Human glioma tissue collection

Patient-derived primary GBM tissues were obtained at the Johns Hopkins Hospital under the appropriate approval of the Institutional Review Board (IRB). All primary GBM cell lines were derived and established from excess tumor tissue from patients undergoing surgical resection for GBM. GBM cell line derivation and culture protocols were as previously described [44].

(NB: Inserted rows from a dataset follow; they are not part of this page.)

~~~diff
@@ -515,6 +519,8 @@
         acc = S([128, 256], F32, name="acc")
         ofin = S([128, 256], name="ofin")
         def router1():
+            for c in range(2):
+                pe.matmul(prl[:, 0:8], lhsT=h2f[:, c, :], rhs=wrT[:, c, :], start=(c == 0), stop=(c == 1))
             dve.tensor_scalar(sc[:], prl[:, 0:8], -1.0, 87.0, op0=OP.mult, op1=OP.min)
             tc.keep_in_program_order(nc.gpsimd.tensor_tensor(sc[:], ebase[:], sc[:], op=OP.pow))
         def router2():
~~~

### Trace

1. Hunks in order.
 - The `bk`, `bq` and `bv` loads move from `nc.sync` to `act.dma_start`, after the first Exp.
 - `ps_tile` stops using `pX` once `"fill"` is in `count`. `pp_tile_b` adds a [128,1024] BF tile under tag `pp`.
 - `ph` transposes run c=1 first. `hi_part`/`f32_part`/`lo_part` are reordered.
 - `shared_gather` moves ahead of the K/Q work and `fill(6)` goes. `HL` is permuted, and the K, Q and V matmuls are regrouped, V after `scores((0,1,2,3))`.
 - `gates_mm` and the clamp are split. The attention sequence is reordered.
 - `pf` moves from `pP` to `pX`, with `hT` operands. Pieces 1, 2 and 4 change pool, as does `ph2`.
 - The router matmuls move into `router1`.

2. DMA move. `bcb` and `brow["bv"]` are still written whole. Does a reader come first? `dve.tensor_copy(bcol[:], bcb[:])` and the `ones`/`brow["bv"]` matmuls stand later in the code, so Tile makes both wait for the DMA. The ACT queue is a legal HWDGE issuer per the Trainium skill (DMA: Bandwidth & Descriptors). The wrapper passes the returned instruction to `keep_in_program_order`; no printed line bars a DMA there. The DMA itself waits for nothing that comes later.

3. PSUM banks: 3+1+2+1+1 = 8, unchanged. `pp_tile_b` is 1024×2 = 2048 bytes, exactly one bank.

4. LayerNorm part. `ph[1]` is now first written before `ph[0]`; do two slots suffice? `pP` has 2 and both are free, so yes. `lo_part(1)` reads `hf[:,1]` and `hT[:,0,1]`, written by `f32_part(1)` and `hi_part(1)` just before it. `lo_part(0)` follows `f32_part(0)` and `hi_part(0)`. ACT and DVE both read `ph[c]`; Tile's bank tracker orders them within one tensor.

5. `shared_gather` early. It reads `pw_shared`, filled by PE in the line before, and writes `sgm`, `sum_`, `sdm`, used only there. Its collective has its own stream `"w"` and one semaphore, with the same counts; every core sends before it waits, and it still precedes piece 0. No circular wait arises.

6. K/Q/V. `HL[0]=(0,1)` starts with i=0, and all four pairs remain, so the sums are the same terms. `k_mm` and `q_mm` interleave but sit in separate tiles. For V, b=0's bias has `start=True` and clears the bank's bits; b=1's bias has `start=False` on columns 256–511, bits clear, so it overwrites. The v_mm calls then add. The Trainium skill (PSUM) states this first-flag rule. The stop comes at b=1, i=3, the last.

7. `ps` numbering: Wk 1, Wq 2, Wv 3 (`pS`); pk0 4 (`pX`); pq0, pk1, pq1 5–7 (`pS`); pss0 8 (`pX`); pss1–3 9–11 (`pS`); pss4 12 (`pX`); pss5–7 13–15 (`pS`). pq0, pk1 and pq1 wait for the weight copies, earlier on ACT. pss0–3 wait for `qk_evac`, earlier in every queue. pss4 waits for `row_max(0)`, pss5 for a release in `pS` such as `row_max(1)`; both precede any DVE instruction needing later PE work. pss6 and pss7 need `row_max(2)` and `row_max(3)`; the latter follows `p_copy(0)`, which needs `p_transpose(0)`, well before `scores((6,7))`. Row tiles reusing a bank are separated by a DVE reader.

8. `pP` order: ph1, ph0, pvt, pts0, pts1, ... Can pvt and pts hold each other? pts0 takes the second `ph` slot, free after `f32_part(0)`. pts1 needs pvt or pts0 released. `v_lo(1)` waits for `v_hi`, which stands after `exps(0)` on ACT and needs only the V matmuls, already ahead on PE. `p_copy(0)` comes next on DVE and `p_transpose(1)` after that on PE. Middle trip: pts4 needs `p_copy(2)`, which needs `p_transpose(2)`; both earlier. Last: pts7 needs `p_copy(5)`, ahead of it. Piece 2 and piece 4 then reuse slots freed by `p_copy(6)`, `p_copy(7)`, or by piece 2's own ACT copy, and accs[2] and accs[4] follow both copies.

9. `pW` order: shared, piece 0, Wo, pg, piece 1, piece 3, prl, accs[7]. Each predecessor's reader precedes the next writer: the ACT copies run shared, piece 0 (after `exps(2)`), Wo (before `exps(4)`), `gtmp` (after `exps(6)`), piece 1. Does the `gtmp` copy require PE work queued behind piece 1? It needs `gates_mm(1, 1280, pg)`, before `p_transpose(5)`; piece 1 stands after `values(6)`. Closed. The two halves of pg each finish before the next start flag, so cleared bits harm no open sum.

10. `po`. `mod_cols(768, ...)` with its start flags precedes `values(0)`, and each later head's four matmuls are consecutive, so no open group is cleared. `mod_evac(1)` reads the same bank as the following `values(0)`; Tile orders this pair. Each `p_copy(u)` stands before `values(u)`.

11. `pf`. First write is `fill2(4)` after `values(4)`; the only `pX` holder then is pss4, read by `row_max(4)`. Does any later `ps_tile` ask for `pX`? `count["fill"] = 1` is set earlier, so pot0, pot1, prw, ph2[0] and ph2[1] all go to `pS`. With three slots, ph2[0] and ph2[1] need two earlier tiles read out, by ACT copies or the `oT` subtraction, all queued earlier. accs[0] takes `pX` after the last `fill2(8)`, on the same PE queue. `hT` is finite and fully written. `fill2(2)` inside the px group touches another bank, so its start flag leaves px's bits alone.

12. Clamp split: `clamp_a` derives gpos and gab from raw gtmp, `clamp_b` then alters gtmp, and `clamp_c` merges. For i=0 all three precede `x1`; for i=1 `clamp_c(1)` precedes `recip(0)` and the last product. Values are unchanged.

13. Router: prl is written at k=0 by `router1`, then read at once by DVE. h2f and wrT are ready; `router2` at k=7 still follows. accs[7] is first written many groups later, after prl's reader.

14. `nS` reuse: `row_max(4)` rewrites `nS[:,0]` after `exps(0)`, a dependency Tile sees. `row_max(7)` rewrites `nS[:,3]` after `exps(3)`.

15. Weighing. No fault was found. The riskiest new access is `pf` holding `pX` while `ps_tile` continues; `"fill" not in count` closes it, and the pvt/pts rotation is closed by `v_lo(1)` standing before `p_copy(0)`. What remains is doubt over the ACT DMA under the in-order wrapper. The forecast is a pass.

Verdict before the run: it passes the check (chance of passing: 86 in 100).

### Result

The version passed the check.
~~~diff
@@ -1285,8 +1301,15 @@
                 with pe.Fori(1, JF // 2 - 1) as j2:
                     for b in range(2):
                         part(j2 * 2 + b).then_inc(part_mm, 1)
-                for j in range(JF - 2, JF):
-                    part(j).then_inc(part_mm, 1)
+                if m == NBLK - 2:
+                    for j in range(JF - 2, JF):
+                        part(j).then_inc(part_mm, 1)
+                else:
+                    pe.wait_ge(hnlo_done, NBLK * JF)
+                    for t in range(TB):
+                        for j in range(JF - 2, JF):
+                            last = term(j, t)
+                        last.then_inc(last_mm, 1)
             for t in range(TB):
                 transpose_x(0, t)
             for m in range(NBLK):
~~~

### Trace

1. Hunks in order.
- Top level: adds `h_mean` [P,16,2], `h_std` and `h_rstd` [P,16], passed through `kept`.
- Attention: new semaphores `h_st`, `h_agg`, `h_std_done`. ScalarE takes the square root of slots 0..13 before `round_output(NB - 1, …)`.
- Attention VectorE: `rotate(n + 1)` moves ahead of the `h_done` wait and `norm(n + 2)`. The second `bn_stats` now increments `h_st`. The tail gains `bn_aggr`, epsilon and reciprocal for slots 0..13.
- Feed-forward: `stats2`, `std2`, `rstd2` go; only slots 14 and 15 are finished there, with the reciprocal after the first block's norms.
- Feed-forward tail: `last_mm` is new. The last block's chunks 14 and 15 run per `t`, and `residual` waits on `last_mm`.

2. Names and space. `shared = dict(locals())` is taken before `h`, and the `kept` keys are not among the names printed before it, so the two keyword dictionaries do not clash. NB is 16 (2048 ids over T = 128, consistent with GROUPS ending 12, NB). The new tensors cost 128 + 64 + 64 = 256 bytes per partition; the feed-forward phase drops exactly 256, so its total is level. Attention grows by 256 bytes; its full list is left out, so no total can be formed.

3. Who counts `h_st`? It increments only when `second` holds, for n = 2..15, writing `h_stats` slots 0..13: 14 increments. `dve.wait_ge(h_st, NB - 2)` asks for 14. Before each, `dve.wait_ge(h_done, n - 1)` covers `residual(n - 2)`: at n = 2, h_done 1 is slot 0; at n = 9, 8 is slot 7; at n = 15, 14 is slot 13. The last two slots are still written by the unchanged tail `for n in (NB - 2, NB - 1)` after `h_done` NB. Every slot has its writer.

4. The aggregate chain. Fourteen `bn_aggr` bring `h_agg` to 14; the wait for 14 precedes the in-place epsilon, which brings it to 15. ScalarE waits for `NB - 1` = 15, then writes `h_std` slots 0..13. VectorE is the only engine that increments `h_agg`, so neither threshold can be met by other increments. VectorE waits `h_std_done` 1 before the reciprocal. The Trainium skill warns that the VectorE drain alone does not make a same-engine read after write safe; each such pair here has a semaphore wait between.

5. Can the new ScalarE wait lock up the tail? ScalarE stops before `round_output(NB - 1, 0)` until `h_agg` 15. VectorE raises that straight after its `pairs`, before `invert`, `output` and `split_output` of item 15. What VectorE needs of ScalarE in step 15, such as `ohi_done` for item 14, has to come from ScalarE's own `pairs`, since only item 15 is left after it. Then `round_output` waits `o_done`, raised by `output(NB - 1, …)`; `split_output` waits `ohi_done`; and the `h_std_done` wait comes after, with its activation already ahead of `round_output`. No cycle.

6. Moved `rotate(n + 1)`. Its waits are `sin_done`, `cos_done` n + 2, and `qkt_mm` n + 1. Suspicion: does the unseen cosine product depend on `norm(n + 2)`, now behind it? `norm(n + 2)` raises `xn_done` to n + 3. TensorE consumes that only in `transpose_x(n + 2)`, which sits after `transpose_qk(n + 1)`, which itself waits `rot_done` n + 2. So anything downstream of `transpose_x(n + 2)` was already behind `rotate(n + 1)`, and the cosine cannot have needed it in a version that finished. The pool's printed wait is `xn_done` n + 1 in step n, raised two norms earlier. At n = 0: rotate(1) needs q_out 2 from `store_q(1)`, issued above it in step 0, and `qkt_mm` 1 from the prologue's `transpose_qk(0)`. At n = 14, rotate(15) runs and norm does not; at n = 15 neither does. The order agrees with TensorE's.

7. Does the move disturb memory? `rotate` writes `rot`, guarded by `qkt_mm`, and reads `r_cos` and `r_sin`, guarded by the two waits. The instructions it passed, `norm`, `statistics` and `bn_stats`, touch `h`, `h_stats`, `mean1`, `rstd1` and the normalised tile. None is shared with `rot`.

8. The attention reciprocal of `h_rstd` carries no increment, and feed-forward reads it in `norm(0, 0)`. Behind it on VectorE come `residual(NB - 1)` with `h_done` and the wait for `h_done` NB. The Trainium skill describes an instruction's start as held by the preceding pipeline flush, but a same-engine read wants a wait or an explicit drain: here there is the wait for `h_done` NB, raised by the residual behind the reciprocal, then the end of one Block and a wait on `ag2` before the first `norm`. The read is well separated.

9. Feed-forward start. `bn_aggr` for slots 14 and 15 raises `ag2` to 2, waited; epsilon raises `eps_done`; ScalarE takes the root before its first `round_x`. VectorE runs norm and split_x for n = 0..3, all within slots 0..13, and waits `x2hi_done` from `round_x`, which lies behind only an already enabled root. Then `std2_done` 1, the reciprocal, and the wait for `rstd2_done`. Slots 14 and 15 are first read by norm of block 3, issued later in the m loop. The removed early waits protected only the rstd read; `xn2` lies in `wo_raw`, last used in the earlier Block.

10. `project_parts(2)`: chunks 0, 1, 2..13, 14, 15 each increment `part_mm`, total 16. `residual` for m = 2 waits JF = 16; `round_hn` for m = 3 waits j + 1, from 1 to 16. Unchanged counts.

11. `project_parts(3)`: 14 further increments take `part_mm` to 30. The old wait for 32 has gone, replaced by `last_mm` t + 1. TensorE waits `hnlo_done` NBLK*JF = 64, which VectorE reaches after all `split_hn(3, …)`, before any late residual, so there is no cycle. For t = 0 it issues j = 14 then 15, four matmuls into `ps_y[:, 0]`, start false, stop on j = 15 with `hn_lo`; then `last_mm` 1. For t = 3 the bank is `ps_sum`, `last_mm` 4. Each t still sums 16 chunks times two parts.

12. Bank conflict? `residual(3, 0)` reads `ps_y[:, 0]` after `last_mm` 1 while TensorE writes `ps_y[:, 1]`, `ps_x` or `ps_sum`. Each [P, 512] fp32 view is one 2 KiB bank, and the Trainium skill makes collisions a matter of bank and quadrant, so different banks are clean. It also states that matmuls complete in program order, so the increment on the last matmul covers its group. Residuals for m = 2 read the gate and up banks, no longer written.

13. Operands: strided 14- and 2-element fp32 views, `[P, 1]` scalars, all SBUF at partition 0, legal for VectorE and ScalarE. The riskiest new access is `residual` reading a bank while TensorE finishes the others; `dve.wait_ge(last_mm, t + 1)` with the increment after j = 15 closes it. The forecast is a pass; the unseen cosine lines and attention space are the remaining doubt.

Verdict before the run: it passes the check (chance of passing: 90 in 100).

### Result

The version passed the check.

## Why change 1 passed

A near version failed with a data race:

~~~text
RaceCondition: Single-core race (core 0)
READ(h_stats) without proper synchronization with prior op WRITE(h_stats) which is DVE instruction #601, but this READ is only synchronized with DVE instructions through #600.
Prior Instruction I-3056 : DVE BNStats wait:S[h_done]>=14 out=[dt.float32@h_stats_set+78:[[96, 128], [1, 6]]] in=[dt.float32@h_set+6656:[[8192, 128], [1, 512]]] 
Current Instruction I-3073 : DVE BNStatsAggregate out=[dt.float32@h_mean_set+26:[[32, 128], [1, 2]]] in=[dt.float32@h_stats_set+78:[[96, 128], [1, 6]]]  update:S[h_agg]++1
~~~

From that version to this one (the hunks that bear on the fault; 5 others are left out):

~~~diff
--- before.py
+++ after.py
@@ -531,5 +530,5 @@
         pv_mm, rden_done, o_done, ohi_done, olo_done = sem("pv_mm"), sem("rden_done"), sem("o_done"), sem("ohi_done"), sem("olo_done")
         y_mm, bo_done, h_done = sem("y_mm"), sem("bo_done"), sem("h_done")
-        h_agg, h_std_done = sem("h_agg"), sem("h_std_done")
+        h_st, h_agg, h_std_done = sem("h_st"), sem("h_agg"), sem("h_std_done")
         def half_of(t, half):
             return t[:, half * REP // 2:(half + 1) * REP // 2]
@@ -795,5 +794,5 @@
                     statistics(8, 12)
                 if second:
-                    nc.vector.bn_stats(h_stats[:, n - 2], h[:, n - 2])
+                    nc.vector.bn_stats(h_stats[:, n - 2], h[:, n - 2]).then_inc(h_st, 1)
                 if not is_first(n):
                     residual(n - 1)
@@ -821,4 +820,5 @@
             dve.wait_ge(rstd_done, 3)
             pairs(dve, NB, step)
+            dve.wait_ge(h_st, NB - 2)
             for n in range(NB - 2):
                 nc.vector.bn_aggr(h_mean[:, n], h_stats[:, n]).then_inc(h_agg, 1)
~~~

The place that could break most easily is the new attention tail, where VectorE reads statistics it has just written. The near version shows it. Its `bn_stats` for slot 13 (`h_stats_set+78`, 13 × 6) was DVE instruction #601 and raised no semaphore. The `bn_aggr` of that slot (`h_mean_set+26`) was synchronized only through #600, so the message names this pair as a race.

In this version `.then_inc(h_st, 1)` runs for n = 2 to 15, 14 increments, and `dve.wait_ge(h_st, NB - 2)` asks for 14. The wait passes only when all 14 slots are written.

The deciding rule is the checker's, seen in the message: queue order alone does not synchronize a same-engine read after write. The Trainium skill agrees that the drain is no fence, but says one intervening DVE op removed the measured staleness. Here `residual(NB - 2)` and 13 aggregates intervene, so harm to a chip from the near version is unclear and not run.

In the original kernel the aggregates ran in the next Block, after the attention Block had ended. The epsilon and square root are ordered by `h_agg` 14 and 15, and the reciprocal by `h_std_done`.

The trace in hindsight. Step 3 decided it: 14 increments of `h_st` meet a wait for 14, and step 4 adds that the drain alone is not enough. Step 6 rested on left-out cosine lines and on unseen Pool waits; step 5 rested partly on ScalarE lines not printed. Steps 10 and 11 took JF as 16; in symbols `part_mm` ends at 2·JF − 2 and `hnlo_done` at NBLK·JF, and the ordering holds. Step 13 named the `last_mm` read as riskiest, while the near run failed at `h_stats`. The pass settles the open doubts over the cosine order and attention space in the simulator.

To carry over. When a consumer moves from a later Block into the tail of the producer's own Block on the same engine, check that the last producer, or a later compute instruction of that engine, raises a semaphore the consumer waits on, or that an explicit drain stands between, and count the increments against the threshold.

Intracranial tumor implantation

All animal protocols were approved by the Johns Hopkins School of Medicine Animal Care and Use Committee. Each 6–8 week old female BALB/c strain immunodeficient (SCID) mouse received 100,000 viable SVG cells in 2 μL PBS by stereotactic injection to the right caudate/putamen (AP = 0 mm, ML = −2.5 mm, and DV = −3.0 mm). After 6 months, mice were killed and perfused with 4% paraformaldehyde; the brains were removed for histological analysis.

Statistical analysis

Statistical analysis was performed using Prizm software (GraphPad, La Jolla, CA, www.graphpad.com). Post hoc tests included the Students T-test and Tukey multiple comparison tests as appropriate. Data are represented as mean value±standard error of mean (S.E.) unless otherwise stated. Significance was set at P < 0.05.